# Work item
Where the records below reach the line containing "L2_xattn_wo: float32 [128, 128]", start transcribing, and end with the line containing "L3_xattn_ln_beta: float32 [128]", exactly and with nothing else added.

____ Material provided

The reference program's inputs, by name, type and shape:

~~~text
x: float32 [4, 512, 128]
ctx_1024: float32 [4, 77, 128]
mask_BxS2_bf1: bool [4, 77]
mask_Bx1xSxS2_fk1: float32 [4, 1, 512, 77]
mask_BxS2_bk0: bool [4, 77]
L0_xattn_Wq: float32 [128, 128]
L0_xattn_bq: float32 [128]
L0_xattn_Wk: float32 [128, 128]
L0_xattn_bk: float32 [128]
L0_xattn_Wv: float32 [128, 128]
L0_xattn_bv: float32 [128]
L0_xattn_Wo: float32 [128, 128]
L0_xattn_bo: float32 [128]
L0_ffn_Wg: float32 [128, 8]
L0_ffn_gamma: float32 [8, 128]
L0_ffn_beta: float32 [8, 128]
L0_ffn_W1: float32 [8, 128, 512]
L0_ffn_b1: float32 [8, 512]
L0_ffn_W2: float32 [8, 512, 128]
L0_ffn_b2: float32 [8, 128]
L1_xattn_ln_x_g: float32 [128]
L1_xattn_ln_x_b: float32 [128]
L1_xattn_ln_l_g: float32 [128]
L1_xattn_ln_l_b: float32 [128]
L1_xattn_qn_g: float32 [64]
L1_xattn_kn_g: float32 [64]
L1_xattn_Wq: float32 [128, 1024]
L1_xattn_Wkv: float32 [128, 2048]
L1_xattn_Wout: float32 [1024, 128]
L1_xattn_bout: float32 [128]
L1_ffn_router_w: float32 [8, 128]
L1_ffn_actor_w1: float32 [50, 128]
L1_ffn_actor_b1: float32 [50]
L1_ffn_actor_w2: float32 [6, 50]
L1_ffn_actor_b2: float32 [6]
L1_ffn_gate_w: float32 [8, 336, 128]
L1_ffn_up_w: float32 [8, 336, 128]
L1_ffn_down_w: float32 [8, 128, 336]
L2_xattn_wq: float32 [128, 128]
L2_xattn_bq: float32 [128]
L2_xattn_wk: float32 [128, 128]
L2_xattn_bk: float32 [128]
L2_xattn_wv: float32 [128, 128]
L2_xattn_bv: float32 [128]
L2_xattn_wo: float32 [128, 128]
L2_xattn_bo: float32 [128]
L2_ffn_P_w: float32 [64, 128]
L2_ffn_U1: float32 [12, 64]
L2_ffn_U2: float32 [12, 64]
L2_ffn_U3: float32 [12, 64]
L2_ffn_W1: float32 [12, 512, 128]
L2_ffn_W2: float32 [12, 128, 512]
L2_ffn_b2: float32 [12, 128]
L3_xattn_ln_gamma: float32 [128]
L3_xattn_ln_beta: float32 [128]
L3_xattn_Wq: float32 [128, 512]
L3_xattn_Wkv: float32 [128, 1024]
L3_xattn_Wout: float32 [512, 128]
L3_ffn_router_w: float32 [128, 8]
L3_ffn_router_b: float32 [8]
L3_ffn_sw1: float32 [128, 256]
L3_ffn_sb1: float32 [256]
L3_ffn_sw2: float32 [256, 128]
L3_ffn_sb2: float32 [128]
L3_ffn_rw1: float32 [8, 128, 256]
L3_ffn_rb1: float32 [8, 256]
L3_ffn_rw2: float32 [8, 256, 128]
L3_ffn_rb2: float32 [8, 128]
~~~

________

# Answer section
L2_xattn_wo: float32 [128, 128]
L2_xattn_bo: float32 [128]
L2_ffn_P_w: float32 [64, 128]
L2_ffn_U1: float32 [12, 64]
L2_ffn_U2: float32 [12, 64]
L2_ffn_U3: float32 [12, 64]
L2_ffn_W1: float32 [12, 512, 128]
L2_ffn_W2: float32 [12, 128, 512]
L2_ffn_b2: float32 [12, 128]
L3_xattn_ln_gamma: float32 [128]
L3_xattn_ln_beta: float32 [128]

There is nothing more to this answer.